Wenn Sie mit Ihrem Pkw einen Unfall verursachen, kommt zunächst einmal Ihre Kfz-Haftpflichtversicherung für den Schaden auf. Liegt jedoch ein Fall von § 142 StGB (unerlaubtes Entfernen vom Unfallort) vor, versucht die Versicherung häufig im Nachgang, den Versicherungsnehmer in Regress zu nehmen. Sie begründet das mit Verweis auf § 28 VVG (Verletzung einer vertraglichen Obliegenheit).

Kausalitätsgegenbeweis - der Rettungsanker 

Der Versicherer kann allerdings keine Leistungsbeschränkung vornehmen, wenn der Versicherungsnehmer nachweist, dass die Pflichtverletzung weder für die Feststellung des Versicherungsfalls noch für das Ob und den Umfang der Leistungspflicht ursächlich war. Man spricht vom sogenannten Kausalitätsgegenbeweis (§ 28 Abs. 3 S. 1 VVG). Vielmehr muss der Versicherer konkret darlegen, dass ihm durch das Verhalten des Versicherungsnehmers Nachteile entstanden sind.

Zum Sachverhalt 

Die Versicherungsnehmerin hatte ein parkendes Auto beschädigt.

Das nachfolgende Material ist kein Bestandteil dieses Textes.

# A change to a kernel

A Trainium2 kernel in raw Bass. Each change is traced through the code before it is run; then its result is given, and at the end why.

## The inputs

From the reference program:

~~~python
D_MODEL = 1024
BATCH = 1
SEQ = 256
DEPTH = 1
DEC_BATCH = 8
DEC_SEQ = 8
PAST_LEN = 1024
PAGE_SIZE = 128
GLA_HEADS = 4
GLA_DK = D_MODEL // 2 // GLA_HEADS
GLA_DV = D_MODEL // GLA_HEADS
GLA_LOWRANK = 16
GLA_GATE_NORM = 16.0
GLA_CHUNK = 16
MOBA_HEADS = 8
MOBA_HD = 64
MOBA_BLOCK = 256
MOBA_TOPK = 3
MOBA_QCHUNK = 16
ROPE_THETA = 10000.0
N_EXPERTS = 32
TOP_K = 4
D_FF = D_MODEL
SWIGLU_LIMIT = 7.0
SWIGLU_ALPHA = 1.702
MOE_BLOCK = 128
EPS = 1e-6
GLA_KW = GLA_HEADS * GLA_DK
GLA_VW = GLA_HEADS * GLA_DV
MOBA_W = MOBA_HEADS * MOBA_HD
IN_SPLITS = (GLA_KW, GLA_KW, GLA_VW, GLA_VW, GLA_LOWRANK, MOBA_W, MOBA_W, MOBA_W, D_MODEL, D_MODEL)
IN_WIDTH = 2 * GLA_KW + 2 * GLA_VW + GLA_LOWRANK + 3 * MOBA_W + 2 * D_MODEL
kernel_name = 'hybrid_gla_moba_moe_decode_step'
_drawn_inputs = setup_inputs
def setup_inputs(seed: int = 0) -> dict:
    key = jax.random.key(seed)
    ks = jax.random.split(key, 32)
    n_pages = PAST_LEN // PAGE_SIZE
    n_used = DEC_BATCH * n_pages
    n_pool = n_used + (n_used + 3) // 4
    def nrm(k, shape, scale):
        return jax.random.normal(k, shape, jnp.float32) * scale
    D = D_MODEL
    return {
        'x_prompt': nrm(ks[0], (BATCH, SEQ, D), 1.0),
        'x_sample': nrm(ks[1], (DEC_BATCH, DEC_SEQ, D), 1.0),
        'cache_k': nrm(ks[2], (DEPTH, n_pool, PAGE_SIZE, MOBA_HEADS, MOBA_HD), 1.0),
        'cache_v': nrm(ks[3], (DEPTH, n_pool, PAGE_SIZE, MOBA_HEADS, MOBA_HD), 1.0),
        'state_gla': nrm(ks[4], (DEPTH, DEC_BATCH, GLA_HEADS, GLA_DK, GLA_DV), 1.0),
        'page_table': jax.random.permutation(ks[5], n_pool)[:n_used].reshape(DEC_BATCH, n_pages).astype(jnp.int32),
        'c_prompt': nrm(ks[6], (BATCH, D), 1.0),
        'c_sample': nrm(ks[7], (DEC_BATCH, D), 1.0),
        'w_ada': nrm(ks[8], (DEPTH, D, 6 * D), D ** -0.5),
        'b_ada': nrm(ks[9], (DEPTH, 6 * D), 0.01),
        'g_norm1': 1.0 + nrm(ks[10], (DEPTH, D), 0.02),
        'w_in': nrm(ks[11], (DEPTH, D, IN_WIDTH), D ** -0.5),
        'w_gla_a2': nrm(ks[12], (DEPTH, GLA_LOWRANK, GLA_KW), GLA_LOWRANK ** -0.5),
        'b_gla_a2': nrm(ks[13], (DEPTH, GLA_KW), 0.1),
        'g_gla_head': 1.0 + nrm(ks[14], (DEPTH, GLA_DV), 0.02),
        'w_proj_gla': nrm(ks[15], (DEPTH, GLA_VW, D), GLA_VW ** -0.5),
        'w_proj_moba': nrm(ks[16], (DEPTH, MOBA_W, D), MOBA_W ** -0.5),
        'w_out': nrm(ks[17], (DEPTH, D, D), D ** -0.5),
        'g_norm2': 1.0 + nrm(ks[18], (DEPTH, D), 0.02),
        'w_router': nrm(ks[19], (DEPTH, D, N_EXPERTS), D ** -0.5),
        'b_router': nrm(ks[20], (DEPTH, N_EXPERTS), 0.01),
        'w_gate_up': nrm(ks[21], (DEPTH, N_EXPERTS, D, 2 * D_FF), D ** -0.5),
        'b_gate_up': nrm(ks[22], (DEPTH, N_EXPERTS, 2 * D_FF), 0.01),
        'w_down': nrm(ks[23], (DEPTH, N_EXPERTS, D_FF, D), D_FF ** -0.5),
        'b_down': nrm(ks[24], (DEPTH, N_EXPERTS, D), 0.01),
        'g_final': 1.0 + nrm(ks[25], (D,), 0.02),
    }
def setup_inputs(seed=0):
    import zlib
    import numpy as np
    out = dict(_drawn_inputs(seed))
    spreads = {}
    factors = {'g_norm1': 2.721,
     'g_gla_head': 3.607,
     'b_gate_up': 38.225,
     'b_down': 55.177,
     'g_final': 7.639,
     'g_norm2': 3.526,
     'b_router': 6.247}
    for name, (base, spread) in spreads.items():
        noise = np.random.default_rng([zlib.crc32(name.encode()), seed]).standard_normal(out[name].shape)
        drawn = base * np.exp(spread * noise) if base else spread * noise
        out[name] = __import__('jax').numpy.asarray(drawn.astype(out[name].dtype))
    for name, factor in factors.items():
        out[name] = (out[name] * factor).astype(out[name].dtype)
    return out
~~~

Das gegen sie eingeleitete Strafverfahren wegen unerlaubten Entfernens vom Unfallort wurde gemäß § 153a StPO (Absehen von der Verfolgung unter Auflagen und Weisungen) eingestellt. Die Kfz-Haftpflichtversicherung regulierte gegenüber der Geschädigten Reparaturkosten in Höhe von ca. 4500 €. Im Anschluss wollte sie die Versicherungsnehmerin in Regress nehmen und erhob Klage in Höhe von 2500 €.

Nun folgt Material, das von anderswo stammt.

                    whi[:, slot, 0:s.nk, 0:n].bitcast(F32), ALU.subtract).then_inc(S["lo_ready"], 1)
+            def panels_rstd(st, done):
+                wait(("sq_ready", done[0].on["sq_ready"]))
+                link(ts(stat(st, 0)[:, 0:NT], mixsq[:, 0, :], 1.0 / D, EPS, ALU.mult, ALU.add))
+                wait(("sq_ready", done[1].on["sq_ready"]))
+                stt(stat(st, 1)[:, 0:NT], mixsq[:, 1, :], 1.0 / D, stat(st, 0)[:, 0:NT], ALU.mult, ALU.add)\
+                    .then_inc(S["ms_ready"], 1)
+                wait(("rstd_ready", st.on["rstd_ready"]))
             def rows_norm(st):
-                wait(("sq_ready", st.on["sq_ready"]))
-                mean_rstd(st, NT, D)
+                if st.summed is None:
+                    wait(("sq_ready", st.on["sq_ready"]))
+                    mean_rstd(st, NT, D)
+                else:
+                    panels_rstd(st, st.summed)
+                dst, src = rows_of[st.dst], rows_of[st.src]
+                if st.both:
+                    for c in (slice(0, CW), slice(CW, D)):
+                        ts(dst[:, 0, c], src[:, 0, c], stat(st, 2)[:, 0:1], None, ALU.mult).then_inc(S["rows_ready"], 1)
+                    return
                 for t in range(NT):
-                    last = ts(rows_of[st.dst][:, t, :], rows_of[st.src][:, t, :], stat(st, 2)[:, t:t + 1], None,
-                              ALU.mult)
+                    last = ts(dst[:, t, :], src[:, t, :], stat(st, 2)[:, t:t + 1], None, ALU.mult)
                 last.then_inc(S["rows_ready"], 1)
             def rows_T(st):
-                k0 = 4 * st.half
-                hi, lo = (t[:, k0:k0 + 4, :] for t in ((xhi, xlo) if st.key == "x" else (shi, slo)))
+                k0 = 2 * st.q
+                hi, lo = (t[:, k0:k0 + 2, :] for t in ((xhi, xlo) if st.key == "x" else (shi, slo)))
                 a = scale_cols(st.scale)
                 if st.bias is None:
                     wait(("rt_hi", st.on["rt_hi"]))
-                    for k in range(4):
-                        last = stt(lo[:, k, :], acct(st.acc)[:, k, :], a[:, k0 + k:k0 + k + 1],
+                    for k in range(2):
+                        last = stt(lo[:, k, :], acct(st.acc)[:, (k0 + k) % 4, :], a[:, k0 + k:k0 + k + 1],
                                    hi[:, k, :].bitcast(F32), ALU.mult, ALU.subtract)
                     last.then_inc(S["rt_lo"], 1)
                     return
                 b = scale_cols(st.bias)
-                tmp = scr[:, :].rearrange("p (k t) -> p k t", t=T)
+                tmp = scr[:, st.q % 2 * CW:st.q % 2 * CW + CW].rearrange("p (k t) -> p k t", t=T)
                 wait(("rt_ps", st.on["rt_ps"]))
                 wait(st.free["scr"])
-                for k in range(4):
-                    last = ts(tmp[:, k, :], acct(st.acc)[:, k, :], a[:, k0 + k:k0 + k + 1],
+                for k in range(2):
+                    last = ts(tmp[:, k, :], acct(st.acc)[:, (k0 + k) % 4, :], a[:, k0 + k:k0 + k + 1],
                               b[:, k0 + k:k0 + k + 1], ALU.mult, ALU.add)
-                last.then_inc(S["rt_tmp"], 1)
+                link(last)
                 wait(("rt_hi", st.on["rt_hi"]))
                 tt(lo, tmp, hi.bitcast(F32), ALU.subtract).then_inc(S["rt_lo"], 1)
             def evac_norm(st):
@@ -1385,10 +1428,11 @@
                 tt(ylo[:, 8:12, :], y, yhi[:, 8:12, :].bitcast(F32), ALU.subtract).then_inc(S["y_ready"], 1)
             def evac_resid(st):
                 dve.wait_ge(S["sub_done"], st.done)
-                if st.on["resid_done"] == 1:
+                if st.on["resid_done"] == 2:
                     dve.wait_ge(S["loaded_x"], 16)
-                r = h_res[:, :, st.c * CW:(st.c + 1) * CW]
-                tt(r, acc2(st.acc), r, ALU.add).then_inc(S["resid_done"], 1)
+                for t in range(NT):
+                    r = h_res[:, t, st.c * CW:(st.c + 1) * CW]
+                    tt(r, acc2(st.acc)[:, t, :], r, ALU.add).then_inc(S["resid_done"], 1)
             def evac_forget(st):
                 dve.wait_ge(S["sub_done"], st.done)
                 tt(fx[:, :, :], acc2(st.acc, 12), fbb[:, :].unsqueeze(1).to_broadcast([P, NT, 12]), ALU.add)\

Das AG Ludwigsburg gab der Klage statt und bejahte eine Pflichtverletzung der Versicherungsnehmerin aufgrund der Unfallflucht. Es sei zudem keine Feststellung möglich gewesen, ob die Versicherungsnehmerin alkoholbedingt fahruntüchtig gewesen sei. Der Kausalitätsgegenbeweis sei daher nicht erbracht (Urteil vom 02.12.2020, 7 C 1673/19). Hiergegen legte die Beklagte erfolgreich Berufung ein.

Urteil des LG Stuttgart

Das LG Stuttgart (Az. 4 S 276/20) entschied zugunsten der Versicherungsnehmerin: Die Halterin konnte ohne größeren Aufwand ermittelt werden, daher gab es keine Feststellungsnachteile für die Versicherung. Selbst bei der Annahme, dass die Beklagte sich bewusst unerlaubt von der Unfallstelle entfernt habe, stehe nicht fest, dass hieraus Feststellungsnachteile für die Versicherung entstanden seien.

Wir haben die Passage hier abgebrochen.